I just saw a matinee of Pulitzer-winner Paula Vogel's play Indecent, a timely story about our herd propensity. In 1907, a young playwright named Sholem Asch wrote a play called God of Vengeance which was frightening to his Jewish colleagues because it exposed Jews as flawed people. "You can't show this," they rail at him. Nevertheless, the play is put on, is a big hit, tours throughout Europe and eventually lands in New York . . . where it is censored for an uptown production. What is cut out is a love scene between two women. Subsequently, it becomes a play about a Jew who runs a whore house, abuses his lesbian daughter, and disrespects the Torah. And the show is shut down and the cast jailed.

The New York herd was spooked — something had to be done, somebody subdued, trampled, shut up.

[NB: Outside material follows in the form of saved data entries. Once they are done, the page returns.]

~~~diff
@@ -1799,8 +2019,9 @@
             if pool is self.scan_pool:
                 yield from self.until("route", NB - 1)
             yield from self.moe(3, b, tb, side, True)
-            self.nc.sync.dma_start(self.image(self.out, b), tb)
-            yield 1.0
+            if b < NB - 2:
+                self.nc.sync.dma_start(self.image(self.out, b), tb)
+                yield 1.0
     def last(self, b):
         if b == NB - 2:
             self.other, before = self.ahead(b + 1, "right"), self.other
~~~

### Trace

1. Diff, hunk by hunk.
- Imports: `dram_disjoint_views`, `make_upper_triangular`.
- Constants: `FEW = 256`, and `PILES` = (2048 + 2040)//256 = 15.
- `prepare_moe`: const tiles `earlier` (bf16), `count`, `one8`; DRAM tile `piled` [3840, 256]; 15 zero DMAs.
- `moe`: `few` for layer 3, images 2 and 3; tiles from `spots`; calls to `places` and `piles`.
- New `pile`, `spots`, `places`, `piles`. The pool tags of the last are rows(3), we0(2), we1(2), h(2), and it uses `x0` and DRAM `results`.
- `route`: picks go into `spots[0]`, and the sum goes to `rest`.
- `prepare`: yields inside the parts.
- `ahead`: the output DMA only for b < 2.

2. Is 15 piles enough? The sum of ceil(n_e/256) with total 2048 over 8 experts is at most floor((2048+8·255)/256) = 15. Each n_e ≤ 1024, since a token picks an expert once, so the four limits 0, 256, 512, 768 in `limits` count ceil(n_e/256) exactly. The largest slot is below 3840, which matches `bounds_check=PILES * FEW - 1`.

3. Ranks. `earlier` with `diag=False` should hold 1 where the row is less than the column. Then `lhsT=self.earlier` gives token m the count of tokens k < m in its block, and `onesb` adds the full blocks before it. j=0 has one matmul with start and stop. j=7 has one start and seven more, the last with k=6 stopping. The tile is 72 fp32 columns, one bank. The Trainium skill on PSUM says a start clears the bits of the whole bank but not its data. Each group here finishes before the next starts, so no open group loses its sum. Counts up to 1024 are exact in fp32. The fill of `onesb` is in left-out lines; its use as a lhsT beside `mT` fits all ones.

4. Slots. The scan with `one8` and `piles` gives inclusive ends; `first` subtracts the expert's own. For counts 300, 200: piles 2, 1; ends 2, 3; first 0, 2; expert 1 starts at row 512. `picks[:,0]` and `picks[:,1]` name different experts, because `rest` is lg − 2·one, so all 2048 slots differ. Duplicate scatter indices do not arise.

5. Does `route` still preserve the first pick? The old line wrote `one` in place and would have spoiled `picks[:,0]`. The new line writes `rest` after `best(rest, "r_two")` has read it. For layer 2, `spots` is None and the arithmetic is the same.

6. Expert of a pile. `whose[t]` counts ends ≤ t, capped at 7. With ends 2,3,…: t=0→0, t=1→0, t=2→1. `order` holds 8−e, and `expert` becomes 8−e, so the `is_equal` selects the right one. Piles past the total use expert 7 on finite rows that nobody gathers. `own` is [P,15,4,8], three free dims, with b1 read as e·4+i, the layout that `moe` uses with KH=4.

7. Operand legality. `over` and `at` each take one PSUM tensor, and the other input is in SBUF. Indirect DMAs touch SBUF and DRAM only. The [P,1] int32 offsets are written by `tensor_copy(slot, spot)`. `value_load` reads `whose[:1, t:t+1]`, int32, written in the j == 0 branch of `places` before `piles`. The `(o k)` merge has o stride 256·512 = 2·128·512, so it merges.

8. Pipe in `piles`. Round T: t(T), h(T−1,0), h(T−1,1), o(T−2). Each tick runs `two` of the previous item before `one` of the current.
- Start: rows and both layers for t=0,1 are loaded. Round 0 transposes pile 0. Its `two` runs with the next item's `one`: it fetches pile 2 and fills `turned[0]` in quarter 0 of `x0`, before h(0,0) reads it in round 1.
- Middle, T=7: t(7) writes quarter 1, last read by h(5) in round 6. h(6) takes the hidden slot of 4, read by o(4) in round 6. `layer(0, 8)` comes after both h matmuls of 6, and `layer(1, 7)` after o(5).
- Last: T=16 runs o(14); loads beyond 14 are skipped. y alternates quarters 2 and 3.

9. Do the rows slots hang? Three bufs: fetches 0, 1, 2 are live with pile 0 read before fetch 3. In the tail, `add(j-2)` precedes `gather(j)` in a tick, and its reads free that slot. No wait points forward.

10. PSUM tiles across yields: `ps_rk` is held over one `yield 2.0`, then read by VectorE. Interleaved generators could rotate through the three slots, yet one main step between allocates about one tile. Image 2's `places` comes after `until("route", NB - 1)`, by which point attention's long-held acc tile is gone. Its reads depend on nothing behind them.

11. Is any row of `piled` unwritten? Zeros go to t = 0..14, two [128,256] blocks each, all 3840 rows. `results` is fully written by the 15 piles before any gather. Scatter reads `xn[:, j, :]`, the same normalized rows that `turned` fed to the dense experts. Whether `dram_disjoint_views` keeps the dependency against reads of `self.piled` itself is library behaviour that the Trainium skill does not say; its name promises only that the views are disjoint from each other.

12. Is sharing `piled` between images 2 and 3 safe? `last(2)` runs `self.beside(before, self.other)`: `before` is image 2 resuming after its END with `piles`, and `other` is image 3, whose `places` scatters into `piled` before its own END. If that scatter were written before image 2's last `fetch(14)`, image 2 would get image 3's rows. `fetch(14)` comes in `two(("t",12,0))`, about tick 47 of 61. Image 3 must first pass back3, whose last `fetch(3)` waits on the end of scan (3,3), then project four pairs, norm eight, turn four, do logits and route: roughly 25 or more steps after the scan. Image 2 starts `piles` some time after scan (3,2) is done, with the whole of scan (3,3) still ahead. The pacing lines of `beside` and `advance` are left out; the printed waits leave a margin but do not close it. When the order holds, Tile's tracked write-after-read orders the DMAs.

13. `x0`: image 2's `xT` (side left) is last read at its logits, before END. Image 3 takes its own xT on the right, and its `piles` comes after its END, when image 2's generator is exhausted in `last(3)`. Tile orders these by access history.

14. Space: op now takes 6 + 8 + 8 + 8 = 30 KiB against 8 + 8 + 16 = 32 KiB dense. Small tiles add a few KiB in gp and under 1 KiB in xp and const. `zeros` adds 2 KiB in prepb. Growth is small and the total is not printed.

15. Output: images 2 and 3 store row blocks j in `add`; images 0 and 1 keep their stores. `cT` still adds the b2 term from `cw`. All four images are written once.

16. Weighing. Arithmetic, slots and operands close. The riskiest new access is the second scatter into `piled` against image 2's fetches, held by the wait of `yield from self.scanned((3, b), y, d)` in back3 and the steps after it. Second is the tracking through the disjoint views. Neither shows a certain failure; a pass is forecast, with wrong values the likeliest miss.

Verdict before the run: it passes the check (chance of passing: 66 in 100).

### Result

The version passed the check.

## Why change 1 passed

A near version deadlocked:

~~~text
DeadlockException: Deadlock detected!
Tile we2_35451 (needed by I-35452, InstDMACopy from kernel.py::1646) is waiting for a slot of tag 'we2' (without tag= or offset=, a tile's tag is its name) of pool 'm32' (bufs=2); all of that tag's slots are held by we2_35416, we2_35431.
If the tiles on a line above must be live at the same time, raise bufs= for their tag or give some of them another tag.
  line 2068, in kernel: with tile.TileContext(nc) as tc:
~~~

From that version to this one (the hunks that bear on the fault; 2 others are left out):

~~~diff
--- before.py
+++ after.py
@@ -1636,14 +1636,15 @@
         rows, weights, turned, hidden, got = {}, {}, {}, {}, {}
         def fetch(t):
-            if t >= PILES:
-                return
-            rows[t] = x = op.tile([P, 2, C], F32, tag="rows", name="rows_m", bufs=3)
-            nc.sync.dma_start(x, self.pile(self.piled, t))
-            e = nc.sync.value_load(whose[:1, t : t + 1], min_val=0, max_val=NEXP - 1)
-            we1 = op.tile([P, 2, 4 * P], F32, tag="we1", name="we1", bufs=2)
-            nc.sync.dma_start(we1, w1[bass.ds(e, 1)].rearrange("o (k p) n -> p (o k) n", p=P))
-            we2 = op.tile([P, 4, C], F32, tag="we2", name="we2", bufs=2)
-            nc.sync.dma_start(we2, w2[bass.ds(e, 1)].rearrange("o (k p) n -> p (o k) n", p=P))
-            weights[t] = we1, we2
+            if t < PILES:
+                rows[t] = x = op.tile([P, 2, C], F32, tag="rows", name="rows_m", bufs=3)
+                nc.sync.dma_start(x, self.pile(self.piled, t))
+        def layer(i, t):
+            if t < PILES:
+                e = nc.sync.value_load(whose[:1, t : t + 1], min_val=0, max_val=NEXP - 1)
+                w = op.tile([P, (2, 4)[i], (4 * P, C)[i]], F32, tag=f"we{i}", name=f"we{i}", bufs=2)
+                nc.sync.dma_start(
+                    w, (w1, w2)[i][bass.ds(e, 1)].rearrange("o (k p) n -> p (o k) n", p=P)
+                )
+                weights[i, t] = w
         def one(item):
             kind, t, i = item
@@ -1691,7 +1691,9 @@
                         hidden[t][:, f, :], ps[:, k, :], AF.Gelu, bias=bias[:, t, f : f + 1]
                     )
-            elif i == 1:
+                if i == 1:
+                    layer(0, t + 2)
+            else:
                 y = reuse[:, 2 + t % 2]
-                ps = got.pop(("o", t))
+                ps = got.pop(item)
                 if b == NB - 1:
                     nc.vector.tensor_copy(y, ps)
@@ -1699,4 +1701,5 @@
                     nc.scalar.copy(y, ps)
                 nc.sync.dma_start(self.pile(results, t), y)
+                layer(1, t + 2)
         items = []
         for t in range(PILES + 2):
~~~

The reason that I think this play is important — particularly in our time when political correctness has become a divisive topic — is that it movingly expresses the value of (and price paid for) speaking truth, no matter who may get offended by it or who may use it to bolster arguments for bigotry. In my opinion, this is the tightrope negotiated by all artists who are working to express something bigger than they are. If you really say it, somebody is going to be infuriated.

Well, today's New York herd sees things differently. They gave the play a Tony Award and, after being cancelled, its run has been extended. GO SEE IT . . . before the herd loses interest; yes, we are a fickle lot.

In 1934 when James M. Cain published The Postman Always Rings Twice, it was extremely successful but also so notorious for its blatant violent sexual content that it startled the Boston herd and they banned the book. Founded by the early Puritans, Boston could ban works featuring "objectionable" content, and they had been doing so since 1651. However Cain's book managed the amazing feat of inspiring stampedes to it and from it at the same time.

I recently found a paperback on my shelf, decided to read it, and — wowee kazowee was it good. And the reason I was so surprised is that I started out laughing at the campiness of it: boy meets girl; they violently canoodle … and then some; boy and girl kill girl's guy; etc. The abrupt transitions and 1930s lingo were funny!

But then something even funnier happened: I couldn't stop reading. I became part of Cain's herd.

The unattributed cover blurb on my tattered 1935 Knopf Borzoi copy says:
"If you once begin it you will finish it; and you won't forget it. It is one of the toughest, roughest, cruelest, sometimes heartbreakingest and always readablest books yet."
I can't say that it broke my heart, but it hijacked my noggin, dry boiling "spare writing" to a level of hard-boiledness I never imagined.

In fact, if the adjective "hard-boiled" didn't exist, I might have to invent it for this book.

"I make no conscious effort to be tough, or hard-boiled, or grim, or any of the things I am usually called," wrote author James M. Cain in the preface to his novel Double Indemnity. "I merely try to write as the character would write, and I never forget that the average man, from the fields, the streets, the bars, the offices, and even the gutters of his country, has acquired a vividness of speech that goes beyond anything I could invent, and that if I stick to this heritage, this logos of the American countryside, I shall attain a maximum of effectiveness with very little effort."

Well, by golly, he understood the herd. Despite a title that has nothing whatsoever to do with the plot, he has moved us — for 74 years we've kept running, through seven film adaptations, an opera, a radio drama, and two plays.

Which brings me back to politics.

What causes these herd movements really? I've been wondering a lot about that lately. People can have their lives threatened — no movement. Families can be torn apart — maybe some stampeding at airports, but nothing that disrupts day-to-day life. A guy makes a gross comment about bleeding because apparently he doesn't ever do that and thinks it's embarrassing; some mysterious critical mass thing happens and the media (social and otherwise) explodes. But I know my spot in the herd: I watch and tell and step quietly out of the way.